◆ Task statement: The data below needs to be returned exactly, line for line.

[Material provided Boundary: Start]

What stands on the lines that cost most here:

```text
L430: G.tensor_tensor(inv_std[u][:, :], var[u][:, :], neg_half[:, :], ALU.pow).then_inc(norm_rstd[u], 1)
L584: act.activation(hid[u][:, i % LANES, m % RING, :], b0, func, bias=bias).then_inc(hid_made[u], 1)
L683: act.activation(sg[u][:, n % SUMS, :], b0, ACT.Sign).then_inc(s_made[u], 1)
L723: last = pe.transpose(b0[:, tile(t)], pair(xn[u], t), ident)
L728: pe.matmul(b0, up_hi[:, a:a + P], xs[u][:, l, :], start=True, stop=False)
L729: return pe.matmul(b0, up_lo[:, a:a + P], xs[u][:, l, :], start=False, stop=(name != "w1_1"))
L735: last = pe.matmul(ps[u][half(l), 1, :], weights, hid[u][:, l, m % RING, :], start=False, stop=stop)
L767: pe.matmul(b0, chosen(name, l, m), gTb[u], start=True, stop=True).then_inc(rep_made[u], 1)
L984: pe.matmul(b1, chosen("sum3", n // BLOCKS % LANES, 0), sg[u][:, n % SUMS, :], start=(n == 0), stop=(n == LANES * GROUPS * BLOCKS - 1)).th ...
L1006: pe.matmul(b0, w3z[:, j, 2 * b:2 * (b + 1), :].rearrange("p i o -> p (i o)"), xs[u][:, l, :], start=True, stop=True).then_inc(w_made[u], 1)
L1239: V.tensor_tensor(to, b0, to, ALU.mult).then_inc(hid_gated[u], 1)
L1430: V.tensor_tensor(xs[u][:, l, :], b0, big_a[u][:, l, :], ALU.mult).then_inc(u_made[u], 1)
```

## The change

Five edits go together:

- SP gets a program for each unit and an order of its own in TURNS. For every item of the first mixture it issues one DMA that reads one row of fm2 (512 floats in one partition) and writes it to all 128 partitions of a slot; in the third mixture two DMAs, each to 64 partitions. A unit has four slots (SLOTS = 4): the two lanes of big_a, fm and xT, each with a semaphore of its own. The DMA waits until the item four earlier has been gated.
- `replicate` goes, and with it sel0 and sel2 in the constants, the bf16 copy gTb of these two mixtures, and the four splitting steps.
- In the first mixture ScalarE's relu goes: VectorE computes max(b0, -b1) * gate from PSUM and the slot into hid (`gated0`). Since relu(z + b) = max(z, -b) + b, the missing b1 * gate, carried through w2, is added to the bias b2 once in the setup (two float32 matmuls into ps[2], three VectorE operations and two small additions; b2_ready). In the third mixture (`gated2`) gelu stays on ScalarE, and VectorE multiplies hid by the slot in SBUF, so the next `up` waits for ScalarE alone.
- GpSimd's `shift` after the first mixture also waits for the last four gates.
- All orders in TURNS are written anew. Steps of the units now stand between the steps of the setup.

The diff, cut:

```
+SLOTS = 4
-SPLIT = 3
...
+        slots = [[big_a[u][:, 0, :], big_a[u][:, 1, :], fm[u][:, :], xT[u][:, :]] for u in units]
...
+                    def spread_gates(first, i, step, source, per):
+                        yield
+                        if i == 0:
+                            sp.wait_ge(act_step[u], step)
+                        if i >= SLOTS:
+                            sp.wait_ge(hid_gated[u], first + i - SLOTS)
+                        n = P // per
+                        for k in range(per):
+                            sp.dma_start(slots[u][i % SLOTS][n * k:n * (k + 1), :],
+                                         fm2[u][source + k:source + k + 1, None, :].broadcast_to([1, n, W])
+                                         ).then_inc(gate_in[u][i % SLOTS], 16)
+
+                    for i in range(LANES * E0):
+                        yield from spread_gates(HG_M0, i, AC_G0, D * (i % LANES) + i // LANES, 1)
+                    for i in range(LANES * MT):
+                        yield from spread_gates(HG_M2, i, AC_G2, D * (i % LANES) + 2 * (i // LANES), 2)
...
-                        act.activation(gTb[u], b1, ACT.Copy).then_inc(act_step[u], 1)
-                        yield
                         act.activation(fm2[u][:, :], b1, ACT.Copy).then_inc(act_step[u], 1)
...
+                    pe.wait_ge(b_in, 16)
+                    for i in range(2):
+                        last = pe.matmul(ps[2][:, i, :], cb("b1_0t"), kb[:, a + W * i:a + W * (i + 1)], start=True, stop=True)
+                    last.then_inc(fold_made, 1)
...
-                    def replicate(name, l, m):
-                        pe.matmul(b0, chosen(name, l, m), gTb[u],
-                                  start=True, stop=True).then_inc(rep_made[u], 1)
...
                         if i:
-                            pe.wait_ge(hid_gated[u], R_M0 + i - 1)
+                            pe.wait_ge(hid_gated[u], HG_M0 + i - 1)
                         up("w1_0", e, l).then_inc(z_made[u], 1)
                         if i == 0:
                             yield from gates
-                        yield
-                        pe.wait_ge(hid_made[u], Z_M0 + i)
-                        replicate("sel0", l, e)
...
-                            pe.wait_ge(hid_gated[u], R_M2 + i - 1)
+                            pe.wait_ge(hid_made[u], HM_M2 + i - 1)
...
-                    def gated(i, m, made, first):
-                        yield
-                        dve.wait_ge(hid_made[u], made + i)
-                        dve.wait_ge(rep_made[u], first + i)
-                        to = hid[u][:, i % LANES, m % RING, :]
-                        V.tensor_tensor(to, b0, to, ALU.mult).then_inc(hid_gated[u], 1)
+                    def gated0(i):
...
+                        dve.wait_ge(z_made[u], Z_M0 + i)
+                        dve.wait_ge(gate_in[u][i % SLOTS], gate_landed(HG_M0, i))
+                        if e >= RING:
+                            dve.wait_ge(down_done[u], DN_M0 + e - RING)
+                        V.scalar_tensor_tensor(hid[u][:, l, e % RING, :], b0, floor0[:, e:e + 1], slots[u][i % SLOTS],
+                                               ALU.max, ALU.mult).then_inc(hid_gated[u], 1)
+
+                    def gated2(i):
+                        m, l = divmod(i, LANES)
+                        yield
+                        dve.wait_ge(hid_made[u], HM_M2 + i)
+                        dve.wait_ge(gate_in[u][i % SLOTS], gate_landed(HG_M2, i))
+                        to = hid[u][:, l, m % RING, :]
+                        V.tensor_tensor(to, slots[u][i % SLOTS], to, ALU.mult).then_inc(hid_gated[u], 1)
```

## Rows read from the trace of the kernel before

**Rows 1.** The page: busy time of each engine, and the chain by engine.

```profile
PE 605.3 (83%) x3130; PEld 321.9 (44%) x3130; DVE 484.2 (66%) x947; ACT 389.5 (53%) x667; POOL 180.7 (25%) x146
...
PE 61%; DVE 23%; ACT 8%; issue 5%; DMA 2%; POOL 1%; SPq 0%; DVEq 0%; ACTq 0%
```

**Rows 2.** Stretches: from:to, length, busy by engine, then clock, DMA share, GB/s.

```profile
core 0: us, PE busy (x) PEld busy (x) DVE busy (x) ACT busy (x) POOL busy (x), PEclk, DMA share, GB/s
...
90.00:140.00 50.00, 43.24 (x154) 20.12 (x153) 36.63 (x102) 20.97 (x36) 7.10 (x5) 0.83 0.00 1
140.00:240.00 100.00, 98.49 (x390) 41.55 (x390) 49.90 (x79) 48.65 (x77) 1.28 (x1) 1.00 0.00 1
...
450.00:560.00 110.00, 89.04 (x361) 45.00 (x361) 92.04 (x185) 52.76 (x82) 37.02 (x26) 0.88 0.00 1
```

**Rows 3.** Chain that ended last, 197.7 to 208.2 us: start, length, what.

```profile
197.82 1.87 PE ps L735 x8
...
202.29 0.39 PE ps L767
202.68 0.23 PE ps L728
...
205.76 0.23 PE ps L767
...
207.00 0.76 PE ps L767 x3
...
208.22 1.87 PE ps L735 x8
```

[Material provided Boundary: End]

◆ Output for this task:
What stands on the lines that cost most here:

```text
L430: G.tensor_tensor(inv_std[u][:, :], var[u][:, :], neg_half[:, :], ALU.pow).then_inc(norm_rstd[u], 1)
L584: act.activation(hid[u][:, i % LANES, m % RING, :], b0, func, bias=bias).then_inc(hid_made[u], 1)
L683: act.activation(sg[u][:, n % SUMS, :], b0, ACT.Sign).then_inc(s_made[u], 1)
L723: last = pe.transpose(b0[:, tile(t)], pair(xn[u], t), ident)
L728: pe.matmul(b0, up_hi[:, a:a + P], xs[u][:, l, :], start=True, stop=False)
L729: return pe.matmul(b0, up_lo[:, a:a + P], xs[u][:, l, :], start=False, stop=(name != "w1_1"))
L735: last = pe.matmul(ps[u][half(l), 1, :], weights, hid[u][:, l, m % RING, :], start=False, stop=stop)
L767: pe.matmul(b0, chosen(name, l, m), gTb[u], start=True, stop=True).then_inc(rep_made[u], 1)
L984: pe.matmul(b1, chosen("sum3", n // BLOCKS % LANES, 0), sg[u][:, n % SUMS, :], start=(n == 0), stop=(n == LANES * GROUPS * BLOCKS - 1)).th ...
L1006: pe.matmul(b0, w3z[:, j, 2 * b:2 * (b + 1), :].rearrange("p i o -> p (i o)"), xs[u][:, l, :], start=True, stop=True).then_inc(w_made[u], 1)
L1239: V.tensor_tensor(to, b0, to, ALU.mult).then_inc(hid_gated[u], 1)
L1430: V.tensor_tensor(xs[u][:, l, :], b0, big_a[u][:, l, :], ALU.mult).then_inc(u_made[u], 1)
```

## The change

Five edits go together:

- SP gets a program for each unit and an order of its own in TURNS. For every item of the first mixture it issues one DMA that reads one row of fm2 (512 floats in one partition) and writes it to all 128 partitions of a slot; in the third mixture two DMAs, each to 64 partitions. A unit has four slots (SLOTS = 4): the two lanes of big_a, fm and xT, each with a semaphore of its own. The DMA waits until the item four earlier has been gated.
- `replicate` goes, and with it sel0 and sel2 in the constants, the bf16 copy gTb of these two mixtures, and the four splitting steps.
- In the first mixture ScalarE's relu goes: VectorE computes max(b0, -b1) * gate from PSUM and the slot into hid (`gated0`). Since relu(z + b) = max(z, -b) + b, the missing b1 * gate, carried through w2, is added to the bias b2 once in the setup (two float32 matmuls into ps[2], three VectorE operations and two small additions; b2_ready). In the third mixture (`gated2`) gelu stays on ScalarE, and VectorE multiplies hid by the slot in SBUF, so the next `up` waits for ScalarE alone.
- GpSimd's `shift` after the first mixture also waits for the last four gates.
- All orders in TURNS are written anew. Steps of the units now stand between the steps of the setup.

The diff, cut:

```
+SLOTS = 4
-SPLIT = 3
...
+        slots = [[big_a[u][:, 0, :], big_a[u][:, 1, :], fm[u][:, :], xT[u][:, :]] for u in units]
...
+                    def spread_gates(first, i, step, source, per):
+                        yield
+                        if i == 0:
+                            sp.wait_ge(act_step[u], step)
+                        if i >= SLOTS:
+                            sp.wait_ge(hid_gated[u], first + i - SLOTS)
+                        n = P // per
+                        for k in range(per):
+                            sp.dma_start(slots[u][i % SLOTS][n * k:n * (k + 1), :],
+                                         fm2[u][source + k:source + k + 1, None, :].broadcast_to([1, n, W])
+                                         ).then_inc(gate_in[u][i % SLOTS], 16)
+
+                    for i in range(LANES * E0):
+                        yield from spread_gates(HG_M0, i, AC_G0, D * (i % LANES) + i // LANES, 1)
+                    for i in range(LANES * MT):
+                        yield from spread_gates(HG_M2, i, AC_G2, D * (i % LANES) + 2 * (i // LANES), 2)
...
-                        act.activation(gTb[u], b1, ACT.Copy).then_inc(act_step[u], 1)
-                        yield
                         act.activation(fm2[u][:, :], b1, ACT.Copy).then_inc(act_step[u], 1)
...
+                    pe.wait_ge(b_in, 16)
+                    for i in range(2):
+                        last = pe.matmul(ps[2][:, i, :], cb("b1_0t"), kb[:, a + W * i:a + W * (i + 1)], start=True, stop=True)
+                    last.then_inc(fold_made, 1)
...
-                    def replicate(name, l, m):
-                        pe.matmul(b0, chosen(name, l, m), gTb[u],
-                                  start=True, stop=True).then_inc(rep_made[u], 1)
...
                         if i:
-                            pe.wait_ge(hid_gated[u], R_M0 + i - 1)
+                            pe.wait_ge(hid_gated[u], HG_M0 + i - 1)
                         up("w1_0", e, l).then_inc(z_made[u], 1)
                         if i == 0:
                             yield from gates
-                        yield
-                        pe.wait_ge(hid_made[u], Z_M0 + i)
-                        replicate("sel0", l, e)
...
-                            pe.wait_ge(hid_gated[u], R_M2 + i - 1)
+                            pe.wait_ge(hid_made[u], HM_M2 + i - 1)
...
-                    def gated(i, m, made, first):
-                        yield
-                        dve.wait_ge(hid_made[u], made + i)
-                        dve.wait_ge(rep_made[u], first + i)
-                        to = hid[u][:, i % LANES, m % RING, :]
-                        V.tensor_tensor(to, b0, to, ALU.mult).then_inc(hid_gated[u], 1)
+                    def gated0(i):
...
+                        dve.wait_ge(z_made[u], Z_M0 + i)
+                        dve.wait_ge(gate_in[u][i % SLOTS], gate_landed(HG_M0, i))
+                        if e >= RING:
+                            dve.wait_ge(down_done[u], DN_M0 + e - RING)
+                        V.scalar_tensor_tensor(hid[u][:, l, e % RING, :], b0, floor0[:, e:e + 1], slots[u][i % SLOTS],
+                                               ALU.max, ALU.mult).then_inc(hid_gated[u], 1)
+
+                    def gated2(i):
+                        m, l = divmod(i, LANES)
+                        yield
+                        dve.wait_ge(hid_made[u], HM_M2 + i)
+                        dve.wait_ge(gate_in[u][i % SLOTS], gate_landed(HG_M2, i))
+                        to = hid[u][:, l, m % RING, :]
+                        V.tensor_tensor(to, slots[u][i % SLOTS], to, ALU.mult).then_inc(hid_gated[u], 1)
```

## Rows read from the trace of the kernel before

**Rows 1.** The page: busy time of each engine, and the chain by engine.

```profile
PE 605.3 (83%) x3130; PEld 321.9 (44%) x3130; DVE 484.2 (66%) x947; ACT 389.5 (53%) x667; POOL 180.7 (25%) x146
...
PE 61%; DVE 23%; ACT 8%; issue 5%; DMA 2%; POOL 1%; SPq 0%; DVEq 0%; ACTq 0%
```

**Rows 2.** Stretches: from:to, length, busy by engine, then clock, DMA share, GB/s.

```profile
core 0: us, PE busy (x) PEld busy (x) DVE busy (x) ACT busy (x) POOL busy (x), PEclk, DMA share, GB/s
...
90.00:140.00 50.00, 43.24 (x154) 20.12 (x153) 36.63 (x102) 20.97 (x36) 7.10 (x5) 0.83 0.00 1
140.00:240.00 100.00, 98.49 (x390) 41.55 (x390) 49.90 (x79) 48.65 (x77) 1.28 (x1) 1.00 0.00 1
...
450.00:560.00 110.00, 89.04 (x361) 45.00 (x361) 92.04 (x185) 52.76 (x82) 37.02 (x26) 0.88 0.00 1
```

**Rows 3.** Chain that ended last, 197.7 to 208.2 us: start, length, what.

```profile
197.82 1.87 PE ps L735 x8
...
202.29 0.39 PE ps L767
202.68 0.23 PE ps L728
...
205.76 0.23 PE ps L767
...
207.00 0.76 PE ps L767 x3
...
208.22 1.87 PE ps L735 x8
```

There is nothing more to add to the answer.